Late diagnosis as well as non-diagnosis of SCAs have been a continuous concern [25‐27, 38] since SCAs are associated with increased morbidity and mortality [3, 5, 20, 23, 39], learning and/or behavioral disabilities [40‐45] as well as reduced socioeconomic outcomes. Although there is lack of evidence regarding the influence of age at diagnosis on long-term outcomes, we believe that early diagnosis will provide better overall long-term outcome in SCAs by providing an opportunity for timely intervention against associated health problems as well as against learning and behavioral problems. Regrettably, the present study shows that delay in diagnosis remains a major problem (Fig. 5). Increased vigilance among health care professionals as well as a more liberal access to diagnostic tools was however hypothesized as having contributed to a decreasing diagnostic delay. As previously suggested for both TS and KS, neonatal screening programs would allow complete diagnosis of SCAs without diagnostic delay. Population-based, neonatal screening can be considered for conditions which have: 1) the magnitude to be an important health problem with a latent and early asymptomatic stage; and 2) has a well-understood natural history for which there are accepted treatments with associated facilities for diagnoses and treatment [46]. We consider these requirements fulfilled for SCAs. Due to the rarity of the syndromes it will, however, take a long time to demonstrate associations between early diagnosis, continuous specialized care and improved long-term outcomes.

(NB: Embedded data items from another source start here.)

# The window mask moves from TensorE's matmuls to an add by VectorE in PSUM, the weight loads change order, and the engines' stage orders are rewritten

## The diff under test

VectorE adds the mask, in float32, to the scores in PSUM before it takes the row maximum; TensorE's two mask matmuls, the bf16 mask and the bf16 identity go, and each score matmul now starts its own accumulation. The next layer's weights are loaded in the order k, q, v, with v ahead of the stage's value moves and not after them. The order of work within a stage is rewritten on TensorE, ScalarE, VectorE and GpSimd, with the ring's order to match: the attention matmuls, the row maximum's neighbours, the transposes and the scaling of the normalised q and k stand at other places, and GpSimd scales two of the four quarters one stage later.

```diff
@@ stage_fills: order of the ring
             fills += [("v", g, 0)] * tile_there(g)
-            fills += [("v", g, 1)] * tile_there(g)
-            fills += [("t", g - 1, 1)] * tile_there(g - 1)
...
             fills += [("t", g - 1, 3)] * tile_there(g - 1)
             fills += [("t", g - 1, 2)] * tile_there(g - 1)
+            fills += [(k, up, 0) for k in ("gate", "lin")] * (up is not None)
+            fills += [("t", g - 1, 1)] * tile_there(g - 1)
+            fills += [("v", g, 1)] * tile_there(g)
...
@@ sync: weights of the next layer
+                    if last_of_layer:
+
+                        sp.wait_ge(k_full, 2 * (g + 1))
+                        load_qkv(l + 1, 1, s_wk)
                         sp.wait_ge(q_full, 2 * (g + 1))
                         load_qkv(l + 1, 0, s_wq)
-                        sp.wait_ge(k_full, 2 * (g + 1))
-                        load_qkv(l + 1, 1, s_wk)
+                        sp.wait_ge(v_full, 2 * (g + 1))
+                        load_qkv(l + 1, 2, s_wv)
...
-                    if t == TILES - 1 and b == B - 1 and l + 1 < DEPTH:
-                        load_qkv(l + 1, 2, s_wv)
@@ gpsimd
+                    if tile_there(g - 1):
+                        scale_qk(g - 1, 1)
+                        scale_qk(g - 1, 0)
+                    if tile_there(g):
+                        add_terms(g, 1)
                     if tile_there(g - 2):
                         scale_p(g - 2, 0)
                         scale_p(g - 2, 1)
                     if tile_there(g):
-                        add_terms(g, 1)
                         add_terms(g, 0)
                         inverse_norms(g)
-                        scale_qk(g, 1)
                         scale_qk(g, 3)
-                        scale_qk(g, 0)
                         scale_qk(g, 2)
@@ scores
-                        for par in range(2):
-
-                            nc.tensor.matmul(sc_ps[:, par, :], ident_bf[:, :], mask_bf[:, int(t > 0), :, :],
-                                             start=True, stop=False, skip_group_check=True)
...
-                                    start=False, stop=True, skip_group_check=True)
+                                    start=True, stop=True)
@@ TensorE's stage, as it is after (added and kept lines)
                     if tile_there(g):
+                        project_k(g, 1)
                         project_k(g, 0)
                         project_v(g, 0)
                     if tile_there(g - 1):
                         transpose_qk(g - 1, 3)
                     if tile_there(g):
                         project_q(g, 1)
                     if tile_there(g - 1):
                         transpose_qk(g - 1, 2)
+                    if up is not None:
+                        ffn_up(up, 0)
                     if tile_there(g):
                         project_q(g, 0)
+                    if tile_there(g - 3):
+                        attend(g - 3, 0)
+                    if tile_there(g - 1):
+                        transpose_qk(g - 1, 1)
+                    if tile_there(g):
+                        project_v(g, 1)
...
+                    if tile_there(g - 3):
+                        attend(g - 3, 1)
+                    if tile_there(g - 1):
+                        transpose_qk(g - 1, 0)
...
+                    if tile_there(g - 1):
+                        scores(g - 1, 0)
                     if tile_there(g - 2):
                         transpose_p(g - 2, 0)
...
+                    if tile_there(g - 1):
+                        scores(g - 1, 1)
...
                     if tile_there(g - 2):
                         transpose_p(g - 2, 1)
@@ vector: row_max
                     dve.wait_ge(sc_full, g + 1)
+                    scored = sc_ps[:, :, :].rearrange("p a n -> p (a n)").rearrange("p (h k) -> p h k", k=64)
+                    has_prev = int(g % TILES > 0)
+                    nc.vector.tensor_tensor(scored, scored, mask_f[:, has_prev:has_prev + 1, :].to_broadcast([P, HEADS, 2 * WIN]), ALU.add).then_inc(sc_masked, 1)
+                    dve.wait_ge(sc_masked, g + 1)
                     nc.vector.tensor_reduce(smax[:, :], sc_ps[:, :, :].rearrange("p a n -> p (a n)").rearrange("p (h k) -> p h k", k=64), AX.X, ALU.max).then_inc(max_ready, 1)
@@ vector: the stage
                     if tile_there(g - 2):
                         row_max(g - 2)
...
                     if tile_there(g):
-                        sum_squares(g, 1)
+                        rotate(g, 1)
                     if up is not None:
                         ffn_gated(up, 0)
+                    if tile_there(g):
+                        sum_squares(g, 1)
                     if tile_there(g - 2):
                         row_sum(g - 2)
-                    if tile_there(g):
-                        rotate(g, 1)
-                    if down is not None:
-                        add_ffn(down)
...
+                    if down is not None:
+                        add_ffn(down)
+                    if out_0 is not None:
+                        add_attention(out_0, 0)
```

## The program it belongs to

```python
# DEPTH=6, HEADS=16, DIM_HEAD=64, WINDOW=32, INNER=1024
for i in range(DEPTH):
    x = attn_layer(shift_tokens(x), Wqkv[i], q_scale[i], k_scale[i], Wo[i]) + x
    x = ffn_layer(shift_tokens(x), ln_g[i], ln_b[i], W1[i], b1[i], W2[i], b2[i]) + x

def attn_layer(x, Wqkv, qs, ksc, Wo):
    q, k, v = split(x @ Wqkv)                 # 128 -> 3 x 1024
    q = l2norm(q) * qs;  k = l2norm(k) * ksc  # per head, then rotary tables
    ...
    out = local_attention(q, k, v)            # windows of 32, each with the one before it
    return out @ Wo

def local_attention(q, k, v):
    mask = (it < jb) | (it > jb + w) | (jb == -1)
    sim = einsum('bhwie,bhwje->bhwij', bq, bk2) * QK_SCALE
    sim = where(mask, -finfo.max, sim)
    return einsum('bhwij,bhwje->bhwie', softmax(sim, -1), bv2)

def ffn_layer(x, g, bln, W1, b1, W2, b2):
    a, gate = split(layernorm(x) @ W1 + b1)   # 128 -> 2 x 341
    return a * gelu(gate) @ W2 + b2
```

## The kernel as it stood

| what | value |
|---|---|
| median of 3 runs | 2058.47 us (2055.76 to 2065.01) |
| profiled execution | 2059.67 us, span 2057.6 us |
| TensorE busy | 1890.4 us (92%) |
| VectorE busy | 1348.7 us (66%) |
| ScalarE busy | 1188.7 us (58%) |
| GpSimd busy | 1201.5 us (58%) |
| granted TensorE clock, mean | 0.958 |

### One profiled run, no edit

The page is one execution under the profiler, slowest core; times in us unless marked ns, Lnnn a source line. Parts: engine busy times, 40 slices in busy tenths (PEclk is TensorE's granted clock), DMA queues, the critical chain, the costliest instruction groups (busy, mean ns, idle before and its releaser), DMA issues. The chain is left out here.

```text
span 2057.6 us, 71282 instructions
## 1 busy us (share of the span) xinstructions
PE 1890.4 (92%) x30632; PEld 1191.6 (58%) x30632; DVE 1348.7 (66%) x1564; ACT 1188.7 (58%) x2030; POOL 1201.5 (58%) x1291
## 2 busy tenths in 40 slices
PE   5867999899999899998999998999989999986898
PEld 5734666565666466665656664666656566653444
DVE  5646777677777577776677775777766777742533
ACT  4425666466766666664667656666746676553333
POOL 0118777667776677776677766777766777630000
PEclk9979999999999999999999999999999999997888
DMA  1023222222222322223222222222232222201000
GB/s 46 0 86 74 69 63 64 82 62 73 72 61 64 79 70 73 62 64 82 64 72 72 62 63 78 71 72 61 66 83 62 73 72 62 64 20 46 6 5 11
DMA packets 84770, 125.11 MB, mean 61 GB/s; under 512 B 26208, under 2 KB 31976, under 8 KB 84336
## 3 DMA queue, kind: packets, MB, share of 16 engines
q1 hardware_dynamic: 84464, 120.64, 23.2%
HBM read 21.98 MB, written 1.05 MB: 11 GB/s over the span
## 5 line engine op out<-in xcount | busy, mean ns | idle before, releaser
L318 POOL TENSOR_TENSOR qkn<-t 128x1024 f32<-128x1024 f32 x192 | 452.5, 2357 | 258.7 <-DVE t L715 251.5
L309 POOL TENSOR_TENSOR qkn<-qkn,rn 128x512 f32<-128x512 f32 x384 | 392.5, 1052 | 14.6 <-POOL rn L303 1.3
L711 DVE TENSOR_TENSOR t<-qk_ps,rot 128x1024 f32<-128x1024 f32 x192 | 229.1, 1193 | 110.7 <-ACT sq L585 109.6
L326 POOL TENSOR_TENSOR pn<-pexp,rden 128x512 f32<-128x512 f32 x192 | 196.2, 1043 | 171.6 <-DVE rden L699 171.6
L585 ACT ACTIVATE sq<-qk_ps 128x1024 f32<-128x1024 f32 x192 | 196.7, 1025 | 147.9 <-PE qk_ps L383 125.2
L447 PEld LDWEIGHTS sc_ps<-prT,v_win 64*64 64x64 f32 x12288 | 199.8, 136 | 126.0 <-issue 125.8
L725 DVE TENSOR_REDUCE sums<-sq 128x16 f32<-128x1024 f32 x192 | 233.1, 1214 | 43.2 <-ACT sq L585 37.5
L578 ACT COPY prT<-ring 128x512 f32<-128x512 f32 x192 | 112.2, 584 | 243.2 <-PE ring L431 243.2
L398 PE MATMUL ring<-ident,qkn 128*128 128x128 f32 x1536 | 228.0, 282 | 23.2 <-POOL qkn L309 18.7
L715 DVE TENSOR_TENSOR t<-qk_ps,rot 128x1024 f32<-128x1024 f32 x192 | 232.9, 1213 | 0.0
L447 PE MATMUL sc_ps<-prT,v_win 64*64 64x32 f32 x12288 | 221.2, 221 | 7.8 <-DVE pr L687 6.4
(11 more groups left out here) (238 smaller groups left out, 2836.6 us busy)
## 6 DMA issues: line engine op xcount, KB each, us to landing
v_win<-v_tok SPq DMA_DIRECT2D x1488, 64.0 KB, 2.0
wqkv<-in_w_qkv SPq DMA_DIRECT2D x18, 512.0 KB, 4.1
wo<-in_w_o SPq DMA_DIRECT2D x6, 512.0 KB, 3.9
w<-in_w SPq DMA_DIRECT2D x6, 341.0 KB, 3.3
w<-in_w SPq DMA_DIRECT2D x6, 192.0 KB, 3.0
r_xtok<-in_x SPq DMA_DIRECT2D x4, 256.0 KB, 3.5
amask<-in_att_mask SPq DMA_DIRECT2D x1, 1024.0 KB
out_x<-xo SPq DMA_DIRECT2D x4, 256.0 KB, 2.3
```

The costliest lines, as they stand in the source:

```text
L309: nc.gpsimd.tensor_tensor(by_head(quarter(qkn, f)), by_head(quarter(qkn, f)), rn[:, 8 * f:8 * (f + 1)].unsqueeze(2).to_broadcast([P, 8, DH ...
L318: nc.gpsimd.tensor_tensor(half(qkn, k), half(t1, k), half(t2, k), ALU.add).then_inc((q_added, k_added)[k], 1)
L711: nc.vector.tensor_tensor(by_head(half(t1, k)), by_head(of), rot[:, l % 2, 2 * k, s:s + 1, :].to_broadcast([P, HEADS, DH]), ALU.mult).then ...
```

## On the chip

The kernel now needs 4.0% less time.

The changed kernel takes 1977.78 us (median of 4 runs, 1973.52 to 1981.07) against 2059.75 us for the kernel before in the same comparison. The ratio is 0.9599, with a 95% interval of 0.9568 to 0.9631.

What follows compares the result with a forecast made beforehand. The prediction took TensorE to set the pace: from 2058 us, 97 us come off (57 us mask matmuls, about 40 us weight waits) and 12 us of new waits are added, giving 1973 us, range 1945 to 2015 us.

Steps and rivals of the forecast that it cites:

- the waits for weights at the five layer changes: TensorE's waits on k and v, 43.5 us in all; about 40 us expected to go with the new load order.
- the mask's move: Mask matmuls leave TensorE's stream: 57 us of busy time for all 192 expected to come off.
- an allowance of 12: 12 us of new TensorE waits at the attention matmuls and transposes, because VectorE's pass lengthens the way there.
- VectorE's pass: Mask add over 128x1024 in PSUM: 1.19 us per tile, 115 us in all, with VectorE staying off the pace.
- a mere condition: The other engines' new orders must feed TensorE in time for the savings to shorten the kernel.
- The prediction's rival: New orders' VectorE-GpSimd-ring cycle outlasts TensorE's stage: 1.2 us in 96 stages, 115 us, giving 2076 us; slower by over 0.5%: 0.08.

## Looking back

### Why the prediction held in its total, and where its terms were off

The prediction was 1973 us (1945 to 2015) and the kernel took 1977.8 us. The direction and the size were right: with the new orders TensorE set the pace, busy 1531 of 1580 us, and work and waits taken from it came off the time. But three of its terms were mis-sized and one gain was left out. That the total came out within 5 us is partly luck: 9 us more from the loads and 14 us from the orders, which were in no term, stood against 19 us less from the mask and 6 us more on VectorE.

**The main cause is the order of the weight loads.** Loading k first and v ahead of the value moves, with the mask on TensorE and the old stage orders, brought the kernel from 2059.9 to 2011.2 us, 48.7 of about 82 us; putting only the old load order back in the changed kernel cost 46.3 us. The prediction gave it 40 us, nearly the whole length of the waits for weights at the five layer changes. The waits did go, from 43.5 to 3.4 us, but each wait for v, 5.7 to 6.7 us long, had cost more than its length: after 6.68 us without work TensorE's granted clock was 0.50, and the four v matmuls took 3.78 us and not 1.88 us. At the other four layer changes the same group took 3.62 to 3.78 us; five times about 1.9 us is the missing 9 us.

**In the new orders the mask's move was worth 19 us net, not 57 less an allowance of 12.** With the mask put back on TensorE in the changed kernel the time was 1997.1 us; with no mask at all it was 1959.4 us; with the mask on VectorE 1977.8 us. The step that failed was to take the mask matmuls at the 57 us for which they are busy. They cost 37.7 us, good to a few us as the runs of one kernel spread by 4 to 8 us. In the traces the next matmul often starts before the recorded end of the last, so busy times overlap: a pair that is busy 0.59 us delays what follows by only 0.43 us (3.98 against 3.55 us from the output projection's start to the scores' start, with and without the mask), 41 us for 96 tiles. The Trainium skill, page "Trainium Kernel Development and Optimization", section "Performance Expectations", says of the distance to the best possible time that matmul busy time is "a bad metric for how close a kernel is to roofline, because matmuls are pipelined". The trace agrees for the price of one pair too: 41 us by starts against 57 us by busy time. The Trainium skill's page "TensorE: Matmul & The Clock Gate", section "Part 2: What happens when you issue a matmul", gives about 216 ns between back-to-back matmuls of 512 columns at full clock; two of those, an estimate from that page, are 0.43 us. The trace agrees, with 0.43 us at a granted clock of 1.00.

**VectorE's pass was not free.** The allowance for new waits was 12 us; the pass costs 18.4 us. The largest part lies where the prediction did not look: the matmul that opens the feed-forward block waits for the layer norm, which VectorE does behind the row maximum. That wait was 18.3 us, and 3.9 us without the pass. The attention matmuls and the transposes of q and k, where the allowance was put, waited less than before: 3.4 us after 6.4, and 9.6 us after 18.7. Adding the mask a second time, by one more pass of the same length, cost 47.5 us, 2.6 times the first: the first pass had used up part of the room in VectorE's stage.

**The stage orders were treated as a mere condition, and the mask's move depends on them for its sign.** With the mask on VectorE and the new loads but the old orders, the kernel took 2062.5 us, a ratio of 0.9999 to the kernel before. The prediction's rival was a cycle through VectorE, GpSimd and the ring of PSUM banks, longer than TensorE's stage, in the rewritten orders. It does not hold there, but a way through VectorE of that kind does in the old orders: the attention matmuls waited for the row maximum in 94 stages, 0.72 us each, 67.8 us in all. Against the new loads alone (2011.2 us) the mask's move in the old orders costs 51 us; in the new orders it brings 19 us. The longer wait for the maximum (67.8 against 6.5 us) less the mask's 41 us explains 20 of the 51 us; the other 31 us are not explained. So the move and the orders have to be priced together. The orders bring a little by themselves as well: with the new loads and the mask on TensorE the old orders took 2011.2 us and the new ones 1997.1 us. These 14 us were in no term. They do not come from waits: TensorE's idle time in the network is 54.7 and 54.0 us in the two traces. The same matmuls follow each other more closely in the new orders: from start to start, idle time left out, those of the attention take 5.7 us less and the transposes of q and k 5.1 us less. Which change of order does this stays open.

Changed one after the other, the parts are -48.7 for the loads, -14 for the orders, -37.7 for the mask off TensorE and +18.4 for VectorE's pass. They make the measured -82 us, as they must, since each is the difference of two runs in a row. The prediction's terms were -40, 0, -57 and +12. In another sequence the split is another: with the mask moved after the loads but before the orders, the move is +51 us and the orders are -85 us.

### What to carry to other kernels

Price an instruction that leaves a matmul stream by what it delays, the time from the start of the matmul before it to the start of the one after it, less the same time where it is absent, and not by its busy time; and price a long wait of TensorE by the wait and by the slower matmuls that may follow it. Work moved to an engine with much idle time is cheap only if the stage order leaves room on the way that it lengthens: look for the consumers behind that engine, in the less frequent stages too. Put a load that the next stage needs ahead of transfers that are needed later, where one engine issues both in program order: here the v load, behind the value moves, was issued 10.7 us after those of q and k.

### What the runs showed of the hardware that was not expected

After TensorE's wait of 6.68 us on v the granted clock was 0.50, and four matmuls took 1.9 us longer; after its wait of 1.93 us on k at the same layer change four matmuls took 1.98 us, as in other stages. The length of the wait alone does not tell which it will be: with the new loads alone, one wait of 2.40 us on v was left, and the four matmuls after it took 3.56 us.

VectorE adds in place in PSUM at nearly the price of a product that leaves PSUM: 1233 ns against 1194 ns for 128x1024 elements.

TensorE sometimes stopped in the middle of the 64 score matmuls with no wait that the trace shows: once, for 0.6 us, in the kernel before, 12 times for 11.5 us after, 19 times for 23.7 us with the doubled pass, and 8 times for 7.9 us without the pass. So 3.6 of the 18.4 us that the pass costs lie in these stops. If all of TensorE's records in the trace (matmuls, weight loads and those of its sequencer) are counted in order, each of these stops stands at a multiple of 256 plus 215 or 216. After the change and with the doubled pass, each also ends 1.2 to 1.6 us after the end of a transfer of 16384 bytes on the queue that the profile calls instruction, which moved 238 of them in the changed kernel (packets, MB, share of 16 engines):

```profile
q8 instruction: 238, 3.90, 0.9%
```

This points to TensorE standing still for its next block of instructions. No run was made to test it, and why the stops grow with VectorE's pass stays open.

The broad clinical spectrum observed among SCAs, ranging from overt to minimal or no apparent clinical features and only subtle symptoms [17, 47, 48] likely relates to the non-diagnosis and the delayed diagnosis. The fate of individuals with SCAs escaping diagnosis remains an enigma. Possibly, undiagnosed individuals experience a spectrum of similar challenges as those diagnosed, yet they might remain undiagnosed due to reluctance of seeking medical advice or due to lack of attention from health professionals. Based on our clinical experience, we believe that individuals diagnosed late in life more or less struggle with similar problems as those being diagnosed early in life. Recent data from UK among TS and Triple X support this hypothesis [36]. Here a large number of presumably undiagnosed 45,X and 47,XXX females were detected approximately about 250,000 examined females, presenting with typical features for both of these syndromes.

The karyotypic composition of TS is changing with less 45,X and more mosaic TS being diagnosed, possibly due to increased frequency of legal abortions among 45,X TS. TS have a higher prevalence than previously anticipated as observed in 1 per 1700 newborn females. The majority of KS, Triple X and Double Y remain undiagnosed despite an increase in diagnostic activity among KS and Double Y. Delayed diagnosis is a continuous problem among all SCAs, and no change over time has been observed. We consider a newborn screening program as the only opportunity to reduce both diagnostic delay as well as non-diagnosis and with a potential to improve health and socioeconomics among individuals affected by SCAs.